• **Task item**:
Every line in the records below between the one holding "1. Hunks, in order." and the one holding "2. Operands. UH", inclusive, is to be set down exactly; all other lines are to be left out.

• **Records for the task**:
= = = = =
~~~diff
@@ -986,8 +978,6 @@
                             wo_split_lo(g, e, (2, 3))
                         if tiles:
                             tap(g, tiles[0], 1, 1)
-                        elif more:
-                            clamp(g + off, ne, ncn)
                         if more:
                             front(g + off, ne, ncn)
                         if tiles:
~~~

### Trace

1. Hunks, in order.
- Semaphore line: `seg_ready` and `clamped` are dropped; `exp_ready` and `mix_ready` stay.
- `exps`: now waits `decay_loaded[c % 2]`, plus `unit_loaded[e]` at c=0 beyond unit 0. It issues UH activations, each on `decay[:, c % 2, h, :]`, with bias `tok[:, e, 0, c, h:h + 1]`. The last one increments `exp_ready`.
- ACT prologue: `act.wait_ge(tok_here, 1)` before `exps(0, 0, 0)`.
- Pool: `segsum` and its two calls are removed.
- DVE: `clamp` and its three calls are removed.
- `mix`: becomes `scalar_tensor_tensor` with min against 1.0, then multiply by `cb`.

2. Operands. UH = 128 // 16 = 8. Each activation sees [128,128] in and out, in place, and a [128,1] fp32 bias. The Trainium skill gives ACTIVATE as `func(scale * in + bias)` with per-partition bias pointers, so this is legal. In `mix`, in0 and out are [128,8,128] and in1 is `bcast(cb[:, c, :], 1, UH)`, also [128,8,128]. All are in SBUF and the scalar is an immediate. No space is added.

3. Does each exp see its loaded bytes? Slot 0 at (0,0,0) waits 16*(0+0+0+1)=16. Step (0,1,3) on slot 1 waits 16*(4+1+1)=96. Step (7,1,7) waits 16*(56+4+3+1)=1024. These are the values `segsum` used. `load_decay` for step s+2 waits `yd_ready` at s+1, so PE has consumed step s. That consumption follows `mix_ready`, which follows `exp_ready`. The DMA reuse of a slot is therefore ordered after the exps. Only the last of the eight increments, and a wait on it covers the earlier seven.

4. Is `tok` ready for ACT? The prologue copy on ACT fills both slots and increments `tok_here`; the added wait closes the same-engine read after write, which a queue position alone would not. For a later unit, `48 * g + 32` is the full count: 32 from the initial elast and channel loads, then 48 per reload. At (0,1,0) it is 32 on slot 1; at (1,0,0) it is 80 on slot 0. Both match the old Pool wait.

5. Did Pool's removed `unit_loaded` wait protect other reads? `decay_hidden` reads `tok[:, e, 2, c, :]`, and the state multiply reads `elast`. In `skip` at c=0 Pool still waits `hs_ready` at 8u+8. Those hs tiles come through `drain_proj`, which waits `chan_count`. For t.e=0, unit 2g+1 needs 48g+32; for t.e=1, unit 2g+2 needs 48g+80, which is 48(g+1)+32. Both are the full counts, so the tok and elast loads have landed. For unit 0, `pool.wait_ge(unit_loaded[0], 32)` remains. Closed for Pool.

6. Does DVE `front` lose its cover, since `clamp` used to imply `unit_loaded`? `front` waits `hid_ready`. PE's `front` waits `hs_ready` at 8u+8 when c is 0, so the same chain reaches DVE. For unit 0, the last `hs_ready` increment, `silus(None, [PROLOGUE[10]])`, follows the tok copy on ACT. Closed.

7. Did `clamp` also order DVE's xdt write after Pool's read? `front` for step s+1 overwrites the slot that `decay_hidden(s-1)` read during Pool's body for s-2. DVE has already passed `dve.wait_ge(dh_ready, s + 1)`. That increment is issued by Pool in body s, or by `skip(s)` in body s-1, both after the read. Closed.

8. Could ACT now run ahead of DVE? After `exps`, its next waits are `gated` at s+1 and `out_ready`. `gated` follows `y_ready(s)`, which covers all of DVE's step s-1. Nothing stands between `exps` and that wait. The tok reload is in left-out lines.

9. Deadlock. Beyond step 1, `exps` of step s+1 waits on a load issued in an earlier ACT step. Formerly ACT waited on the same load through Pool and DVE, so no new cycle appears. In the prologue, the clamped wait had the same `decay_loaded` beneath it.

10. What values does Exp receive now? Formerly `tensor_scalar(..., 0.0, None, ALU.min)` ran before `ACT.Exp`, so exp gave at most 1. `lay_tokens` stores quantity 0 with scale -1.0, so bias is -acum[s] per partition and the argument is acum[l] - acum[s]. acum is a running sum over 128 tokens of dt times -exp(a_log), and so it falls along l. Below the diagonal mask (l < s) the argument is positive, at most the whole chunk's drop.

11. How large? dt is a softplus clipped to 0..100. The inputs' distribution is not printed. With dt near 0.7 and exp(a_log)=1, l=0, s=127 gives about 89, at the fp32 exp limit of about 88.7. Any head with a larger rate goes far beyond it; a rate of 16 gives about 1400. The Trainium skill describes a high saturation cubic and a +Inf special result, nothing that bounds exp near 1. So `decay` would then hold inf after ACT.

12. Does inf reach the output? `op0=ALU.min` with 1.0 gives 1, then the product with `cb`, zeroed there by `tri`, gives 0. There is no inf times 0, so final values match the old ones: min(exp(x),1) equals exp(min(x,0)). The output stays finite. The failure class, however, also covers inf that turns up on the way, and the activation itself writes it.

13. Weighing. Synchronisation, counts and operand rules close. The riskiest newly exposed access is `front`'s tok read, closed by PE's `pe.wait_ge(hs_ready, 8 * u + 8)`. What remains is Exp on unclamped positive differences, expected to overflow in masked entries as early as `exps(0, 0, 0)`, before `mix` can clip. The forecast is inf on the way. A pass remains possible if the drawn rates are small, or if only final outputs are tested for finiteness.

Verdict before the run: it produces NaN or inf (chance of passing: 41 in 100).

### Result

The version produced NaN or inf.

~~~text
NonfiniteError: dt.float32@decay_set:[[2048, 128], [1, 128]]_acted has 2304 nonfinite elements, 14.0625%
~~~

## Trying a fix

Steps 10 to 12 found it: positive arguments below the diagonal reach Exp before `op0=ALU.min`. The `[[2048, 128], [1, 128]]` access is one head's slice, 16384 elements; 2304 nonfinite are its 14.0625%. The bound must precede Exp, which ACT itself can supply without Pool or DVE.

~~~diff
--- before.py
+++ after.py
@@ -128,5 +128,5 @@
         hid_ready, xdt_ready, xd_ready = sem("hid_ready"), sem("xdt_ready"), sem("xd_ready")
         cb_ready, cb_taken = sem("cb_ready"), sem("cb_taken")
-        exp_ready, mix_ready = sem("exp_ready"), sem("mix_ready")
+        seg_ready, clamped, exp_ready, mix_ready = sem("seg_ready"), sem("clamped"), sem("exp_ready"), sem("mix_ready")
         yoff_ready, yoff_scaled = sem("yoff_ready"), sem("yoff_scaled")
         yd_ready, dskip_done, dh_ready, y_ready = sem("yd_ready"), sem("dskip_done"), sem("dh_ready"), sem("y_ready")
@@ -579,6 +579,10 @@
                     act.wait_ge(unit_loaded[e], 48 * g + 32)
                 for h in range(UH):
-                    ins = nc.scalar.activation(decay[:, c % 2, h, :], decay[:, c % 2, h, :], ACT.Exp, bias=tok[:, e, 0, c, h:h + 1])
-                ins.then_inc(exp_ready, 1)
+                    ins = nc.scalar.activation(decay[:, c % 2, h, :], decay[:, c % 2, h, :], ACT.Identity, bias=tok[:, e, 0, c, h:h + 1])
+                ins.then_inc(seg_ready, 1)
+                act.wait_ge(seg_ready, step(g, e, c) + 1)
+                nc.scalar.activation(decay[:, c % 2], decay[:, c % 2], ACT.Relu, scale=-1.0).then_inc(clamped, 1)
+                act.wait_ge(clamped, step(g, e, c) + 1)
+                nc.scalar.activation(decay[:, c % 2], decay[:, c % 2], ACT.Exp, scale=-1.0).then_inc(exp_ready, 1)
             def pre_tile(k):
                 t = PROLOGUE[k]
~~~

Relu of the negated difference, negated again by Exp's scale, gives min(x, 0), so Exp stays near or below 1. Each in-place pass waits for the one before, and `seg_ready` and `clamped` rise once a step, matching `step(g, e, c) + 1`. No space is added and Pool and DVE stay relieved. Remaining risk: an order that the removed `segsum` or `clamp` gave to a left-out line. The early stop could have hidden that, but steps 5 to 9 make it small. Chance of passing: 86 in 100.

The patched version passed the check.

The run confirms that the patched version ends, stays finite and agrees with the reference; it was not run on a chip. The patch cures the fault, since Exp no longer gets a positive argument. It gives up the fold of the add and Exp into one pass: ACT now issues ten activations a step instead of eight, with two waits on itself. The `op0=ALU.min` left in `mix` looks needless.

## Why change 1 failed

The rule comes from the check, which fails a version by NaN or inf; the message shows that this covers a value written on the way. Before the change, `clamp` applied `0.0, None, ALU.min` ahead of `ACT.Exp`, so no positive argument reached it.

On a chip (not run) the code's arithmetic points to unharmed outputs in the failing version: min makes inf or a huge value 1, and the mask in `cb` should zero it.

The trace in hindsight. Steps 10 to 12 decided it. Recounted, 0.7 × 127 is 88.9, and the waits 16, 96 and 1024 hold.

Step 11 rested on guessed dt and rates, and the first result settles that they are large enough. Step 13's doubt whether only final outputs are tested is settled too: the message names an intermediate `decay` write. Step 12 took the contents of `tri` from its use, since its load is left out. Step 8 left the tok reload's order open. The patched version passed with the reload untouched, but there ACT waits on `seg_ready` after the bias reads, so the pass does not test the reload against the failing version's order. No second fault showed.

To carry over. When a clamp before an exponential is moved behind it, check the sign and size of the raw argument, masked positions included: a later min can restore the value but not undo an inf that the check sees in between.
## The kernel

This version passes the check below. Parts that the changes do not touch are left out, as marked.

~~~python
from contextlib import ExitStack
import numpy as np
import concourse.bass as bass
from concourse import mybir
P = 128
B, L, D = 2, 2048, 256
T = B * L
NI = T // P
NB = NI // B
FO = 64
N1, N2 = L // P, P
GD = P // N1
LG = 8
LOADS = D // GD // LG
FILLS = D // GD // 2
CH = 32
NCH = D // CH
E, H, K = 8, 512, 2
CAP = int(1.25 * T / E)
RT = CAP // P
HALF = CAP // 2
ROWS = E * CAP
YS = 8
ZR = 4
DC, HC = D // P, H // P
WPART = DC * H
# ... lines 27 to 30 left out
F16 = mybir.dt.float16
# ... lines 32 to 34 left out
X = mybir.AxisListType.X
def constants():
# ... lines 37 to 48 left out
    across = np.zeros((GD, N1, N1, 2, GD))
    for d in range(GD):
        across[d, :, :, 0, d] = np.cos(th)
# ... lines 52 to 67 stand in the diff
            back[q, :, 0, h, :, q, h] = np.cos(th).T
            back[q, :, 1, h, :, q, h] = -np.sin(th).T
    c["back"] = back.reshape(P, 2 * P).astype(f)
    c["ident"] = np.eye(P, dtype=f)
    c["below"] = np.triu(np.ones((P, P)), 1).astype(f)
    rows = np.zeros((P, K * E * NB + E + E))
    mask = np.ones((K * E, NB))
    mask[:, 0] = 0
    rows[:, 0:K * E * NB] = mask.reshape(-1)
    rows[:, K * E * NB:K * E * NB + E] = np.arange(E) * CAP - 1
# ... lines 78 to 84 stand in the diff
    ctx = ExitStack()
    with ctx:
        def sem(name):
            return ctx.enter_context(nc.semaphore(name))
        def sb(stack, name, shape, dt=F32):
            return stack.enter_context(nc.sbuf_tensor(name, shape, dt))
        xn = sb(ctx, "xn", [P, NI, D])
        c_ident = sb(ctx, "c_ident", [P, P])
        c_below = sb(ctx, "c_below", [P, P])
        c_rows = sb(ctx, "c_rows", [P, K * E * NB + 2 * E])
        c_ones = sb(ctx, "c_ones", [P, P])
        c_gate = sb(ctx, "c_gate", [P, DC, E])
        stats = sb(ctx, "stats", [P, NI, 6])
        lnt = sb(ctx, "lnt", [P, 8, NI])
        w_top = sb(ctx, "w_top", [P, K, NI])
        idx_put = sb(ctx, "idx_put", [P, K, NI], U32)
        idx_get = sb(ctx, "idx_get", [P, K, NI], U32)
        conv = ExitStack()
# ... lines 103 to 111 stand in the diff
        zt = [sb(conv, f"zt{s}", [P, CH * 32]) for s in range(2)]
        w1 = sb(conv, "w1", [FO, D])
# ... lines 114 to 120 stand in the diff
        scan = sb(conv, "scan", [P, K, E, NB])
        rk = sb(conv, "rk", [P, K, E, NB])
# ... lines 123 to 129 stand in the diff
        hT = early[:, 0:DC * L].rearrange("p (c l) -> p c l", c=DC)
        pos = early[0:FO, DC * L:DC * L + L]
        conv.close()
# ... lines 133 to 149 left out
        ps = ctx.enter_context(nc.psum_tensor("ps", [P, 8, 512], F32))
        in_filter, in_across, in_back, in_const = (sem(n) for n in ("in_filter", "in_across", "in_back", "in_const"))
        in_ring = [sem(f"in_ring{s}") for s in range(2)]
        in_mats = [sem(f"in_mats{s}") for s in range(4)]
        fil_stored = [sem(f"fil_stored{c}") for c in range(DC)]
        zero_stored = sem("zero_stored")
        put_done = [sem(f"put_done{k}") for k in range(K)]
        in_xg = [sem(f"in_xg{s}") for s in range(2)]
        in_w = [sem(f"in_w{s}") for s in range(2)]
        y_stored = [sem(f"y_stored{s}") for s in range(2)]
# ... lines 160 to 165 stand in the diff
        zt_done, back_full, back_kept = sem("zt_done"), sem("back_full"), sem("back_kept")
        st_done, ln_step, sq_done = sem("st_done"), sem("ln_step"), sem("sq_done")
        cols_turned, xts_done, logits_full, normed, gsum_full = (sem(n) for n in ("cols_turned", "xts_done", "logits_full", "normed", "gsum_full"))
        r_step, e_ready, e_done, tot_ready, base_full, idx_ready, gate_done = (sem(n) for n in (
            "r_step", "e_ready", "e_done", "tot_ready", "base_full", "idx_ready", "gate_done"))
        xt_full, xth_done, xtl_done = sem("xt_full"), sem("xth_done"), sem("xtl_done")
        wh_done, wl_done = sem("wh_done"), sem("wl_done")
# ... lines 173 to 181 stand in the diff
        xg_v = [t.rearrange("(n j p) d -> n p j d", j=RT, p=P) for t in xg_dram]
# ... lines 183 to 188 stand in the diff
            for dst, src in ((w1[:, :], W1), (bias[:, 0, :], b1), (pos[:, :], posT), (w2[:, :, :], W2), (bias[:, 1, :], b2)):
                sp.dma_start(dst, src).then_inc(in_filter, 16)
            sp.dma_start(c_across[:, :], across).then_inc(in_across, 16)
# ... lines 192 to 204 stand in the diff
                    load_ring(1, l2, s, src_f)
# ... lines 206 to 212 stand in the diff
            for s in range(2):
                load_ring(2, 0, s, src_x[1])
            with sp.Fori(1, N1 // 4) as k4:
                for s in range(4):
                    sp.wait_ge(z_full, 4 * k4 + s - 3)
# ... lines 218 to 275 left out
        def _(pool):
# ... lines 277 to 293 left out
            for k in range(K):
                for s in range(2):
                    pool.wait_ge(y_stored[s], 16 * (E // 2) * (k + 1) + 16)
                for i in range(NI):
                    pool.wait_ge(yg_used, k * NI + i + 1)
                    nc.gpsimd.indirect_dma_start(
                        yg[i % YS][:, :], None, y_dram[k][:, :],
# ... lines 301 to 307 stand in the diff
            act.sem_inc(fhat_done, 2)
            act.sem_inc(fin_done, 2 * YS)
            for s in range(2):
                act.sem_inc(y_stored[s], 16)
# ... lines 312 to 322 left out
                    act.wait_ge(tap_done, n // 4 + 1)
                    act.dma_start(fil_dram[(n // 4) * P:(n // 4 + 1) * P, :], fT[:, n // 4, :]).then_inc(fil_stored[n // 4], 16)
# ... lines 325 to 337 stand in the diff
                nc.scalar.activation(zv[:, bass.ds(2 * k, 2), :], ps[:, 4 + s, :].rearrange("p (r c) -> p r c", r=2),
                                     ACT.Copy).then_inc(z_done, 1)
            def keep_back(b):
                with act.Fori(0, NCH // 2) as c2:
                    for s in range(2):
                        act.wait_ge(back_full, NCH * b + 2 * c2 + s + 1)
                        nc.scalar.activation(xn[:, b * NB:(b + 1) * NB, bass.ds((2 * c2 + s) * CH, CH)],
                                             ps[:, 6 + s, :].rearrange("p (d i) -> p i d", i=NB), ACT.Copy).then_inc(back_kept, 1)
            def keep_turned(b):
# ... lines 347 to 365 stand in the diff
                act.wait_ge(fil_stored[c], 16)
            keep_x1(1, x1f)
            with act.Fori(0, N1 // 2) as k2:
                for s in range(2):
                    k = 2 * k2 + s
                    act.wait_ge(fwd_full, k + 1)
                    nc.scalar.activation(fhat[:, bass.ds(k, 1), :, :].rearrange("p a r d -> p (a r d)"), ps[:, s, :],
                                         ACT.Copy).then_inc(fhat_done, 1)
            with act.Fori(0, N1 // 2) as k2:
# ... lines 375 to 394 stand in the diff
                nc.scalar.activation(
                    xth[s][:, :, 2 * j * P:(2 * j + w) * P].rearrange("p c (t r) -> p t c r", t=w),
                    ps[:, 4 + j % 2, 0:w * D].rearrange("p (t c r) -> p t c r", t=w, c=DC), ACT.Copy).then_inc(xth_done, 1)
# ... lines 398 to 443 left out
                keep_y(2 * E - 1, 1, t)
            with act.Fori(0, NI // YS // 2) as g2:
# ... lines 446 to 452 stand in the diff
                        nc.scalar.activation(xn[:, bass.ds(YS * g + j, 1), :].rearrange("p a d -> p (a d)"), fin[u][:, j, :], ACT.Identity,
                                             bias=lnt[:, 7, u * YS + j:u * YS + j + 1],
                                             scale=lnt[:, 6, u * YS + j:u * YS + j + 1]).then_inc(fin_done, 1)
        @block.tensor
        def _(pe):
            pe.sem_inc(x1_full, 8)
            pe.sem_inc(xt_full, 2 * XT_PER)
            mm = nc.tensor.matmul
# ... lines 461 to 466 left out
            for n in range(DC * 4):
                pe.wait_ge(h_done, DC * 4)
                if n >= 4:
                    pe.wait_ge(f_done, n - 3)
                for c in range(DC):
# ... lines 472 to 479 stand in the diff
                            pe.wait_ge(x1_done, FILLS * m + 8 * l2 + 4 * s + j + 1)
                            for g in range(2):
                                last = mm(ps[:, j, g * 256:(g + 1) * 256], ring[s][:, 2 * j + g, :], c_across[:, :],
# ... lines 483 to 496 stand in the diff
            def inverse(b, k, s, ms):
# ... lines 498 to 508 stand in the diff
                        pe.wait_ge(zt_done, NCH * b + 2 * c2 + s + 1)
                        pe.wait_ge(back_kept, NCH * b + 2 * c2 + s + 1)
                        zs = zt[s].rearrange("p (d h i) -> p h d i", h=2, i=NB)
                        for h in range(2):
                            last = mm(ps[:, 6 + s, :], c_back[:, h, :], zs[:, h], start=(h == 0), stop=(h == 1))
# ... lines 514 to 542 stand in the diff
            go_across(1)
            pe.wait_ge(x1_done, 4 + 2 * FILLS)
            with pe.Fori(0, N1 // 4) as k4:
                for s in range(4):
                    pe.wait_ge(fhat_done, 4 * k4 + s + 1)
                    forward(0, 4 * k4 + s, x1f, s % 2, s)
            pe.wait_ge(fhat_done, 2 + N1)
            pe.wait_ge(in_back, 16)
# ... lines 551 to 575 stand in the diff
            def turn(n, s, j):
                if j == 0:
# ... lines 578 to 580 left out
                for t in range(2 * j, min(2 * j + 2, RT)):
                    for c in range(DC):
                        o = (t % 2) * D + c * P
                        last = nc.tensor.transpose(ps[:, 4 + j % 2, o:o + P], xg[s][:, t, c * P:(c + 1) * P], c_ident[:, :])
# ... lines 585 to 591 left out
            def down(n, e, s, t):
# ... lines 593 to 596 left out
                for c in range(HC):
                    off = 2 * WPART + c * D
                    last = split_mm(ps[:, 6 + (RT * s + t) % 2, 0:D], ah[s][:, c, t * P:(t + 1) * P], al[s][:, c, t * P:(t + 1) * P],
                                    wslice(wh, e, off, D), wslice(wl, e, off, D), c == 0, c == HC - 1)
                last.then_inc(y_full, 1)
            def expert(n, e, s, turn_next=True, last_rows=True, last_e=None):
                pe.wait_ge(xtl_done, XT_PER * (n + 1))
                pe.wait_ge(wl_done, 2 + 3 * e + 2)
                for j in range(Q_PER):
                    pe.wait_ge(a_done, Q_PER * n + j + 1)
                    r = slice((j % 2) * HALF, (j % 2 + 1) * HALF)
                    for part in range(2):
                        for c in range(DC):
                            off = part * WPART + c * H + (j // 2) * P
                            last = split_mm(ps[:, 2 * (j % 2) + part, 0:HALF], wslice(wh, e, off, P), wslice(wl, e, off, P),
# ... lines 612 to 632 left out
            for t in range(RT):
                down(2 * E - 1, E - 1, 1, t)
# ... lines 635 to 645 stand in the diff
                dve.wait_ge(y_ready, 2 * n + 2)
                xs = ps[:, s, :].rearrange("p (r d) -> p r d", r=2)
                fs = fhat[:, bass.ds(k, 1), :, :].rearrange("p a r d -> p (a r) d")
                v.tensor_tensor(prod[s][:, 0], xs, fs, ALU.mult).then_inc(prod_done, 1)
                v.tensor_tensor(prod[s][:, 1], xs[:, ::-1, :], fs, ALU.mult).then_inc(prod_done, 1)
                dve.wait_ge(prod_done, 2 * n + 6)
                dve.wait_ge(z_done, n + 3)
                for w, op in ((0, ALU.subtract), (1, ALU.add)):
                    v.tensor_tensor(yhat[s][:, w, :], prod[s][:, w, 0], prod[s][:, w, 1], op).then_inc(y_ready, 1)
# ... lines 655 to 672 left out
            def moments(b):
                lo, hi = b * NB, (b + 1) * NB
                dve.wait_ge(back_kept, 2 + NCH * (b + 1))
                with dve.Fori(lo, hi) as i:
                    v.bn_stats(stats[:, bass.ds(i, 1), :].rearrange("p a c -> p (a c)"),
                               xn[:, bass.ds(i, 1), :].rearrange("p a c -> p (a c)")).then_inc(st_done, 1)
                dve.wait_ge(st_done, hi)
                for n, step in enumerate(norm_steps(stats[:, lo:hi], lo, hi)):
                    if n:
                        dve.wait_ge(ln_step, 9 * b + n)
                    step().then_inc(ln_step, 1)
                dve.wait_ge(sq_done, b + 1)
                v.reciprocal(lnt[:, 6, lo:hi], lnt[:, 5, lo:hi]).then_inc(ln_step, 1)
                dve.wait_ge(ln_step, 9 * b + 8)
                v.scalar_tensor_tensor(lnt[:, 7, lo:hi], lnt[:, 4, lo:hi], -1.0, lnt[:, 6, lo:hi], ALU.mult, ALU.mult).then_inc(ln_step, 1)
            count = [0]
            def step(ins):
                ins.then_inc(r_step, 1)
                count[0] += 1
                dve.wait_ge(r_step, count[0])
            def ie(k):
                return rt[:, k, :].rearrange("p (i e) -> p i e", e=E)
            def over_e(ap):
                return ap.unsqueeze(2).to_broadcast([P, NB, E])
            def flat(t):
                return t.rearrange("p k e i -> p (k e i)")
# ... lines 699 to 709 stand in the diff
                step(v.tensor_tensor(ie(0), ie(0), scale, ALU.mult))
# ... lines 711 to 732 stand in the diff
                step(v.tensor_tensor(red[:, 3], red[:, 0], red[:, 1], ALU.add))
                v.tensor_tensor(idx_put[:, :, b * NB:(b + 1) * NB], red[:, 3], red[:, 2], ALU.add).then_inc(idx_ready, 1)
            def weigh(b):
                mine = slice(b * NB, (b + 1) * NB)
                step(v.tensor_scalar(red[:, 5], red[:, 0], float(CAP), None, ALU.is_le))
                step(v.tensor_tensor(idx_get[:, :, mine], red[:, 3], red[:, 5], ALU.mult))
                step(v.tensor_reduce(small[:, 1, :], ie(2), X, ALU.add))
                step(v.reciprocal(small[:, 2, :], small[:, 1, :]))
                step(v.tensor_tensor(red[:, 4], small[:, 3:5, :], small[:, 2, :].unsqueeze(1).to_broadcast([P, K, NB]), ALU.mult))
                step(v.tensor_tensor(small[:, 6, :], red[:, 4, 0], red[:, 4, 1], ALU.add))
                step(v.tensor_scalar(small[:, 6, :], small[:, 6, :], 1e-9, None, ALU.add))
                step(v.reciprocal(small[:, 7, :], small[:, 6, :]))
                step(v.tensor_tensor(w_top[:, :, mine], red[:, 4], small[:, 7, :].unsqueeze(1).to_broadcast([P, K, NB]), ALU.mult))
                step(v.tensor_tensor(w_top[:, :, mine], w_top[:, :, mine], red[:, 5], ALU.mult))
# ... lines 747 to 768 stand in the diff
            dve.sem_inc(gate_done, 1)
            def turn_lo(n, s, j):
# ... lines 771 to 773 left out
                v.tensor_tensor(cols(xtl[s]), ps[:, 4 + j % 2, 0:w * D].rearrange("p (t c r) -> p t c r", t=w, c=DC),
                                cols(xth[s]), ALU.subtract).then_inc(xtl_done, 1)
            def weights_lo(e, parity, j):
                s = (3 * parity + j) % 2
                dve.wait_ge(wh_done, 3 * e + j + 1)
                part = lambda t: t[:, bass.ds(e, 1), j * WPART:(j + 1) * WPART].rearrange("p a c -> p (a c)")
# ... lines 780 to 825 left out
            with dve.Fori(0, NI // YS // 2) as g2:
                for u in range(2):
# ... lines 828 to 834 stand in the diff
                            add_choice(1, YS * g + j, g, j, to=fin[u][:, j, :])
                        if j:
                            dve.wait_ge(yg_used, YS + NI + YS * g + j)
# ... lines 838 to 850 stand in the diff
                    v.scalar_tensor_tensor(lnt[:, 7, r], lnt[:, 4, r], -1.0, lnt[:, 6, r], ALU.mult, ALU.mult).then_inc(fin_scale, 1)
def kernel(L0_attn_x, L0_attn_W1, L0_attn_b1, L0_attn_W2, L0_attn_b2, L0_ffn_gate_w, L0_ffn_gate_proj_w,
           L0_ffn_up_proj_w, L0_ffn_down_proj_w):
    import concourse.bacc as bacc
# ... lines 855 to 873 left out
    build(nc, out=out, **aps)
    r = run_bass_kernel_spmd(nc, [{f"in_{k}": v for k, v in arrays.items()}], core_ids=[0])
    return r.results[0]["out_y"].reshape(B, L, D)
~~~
= = = = =
• **Task response**:
1. Hunks, in order.
- Semaphore line: `seg_ready` and `clamped` are dropped; `exp_ready` and `mix_ready` stay.
- `exps`: now waits `decay_loaded[c % 2]`, plus `unit_loaded[e]` at c=0 beyond unit 0. It issues UH activations, each on `decay[:, c % 2, h, :]`, with bias `tok[:, e, 0, c, h:h + 1]`. The last one increments `exp_ready`.
- ACT prologue: `act.wait_ge(tok_here, 1)` before `exps(0, 0, 0)`.
- Pool: `segsum` and its two calls are removed.
- DVE: `clamp` and its three calls are removed.
- `mix`: becomes `scalar_tensor_tensor` with min against 1.0, then multiply by `cb`.

2. Operands. UH = 128 // 16 = 8. Each activation sees [128,128] in and out, in place, and a [128,1] fp32 bias. The Trainium skill gives ACTIVATE as `func(scale * in + bias)` with per-partition bias pointers, so this is legal. In `mix`, in0 and out are [128,8,128] and in1 is `bcast(cb[:, c, :], 1, UH)`, also [128,8,128]. All are in SBUF and the scalar is an immediate. No space is added.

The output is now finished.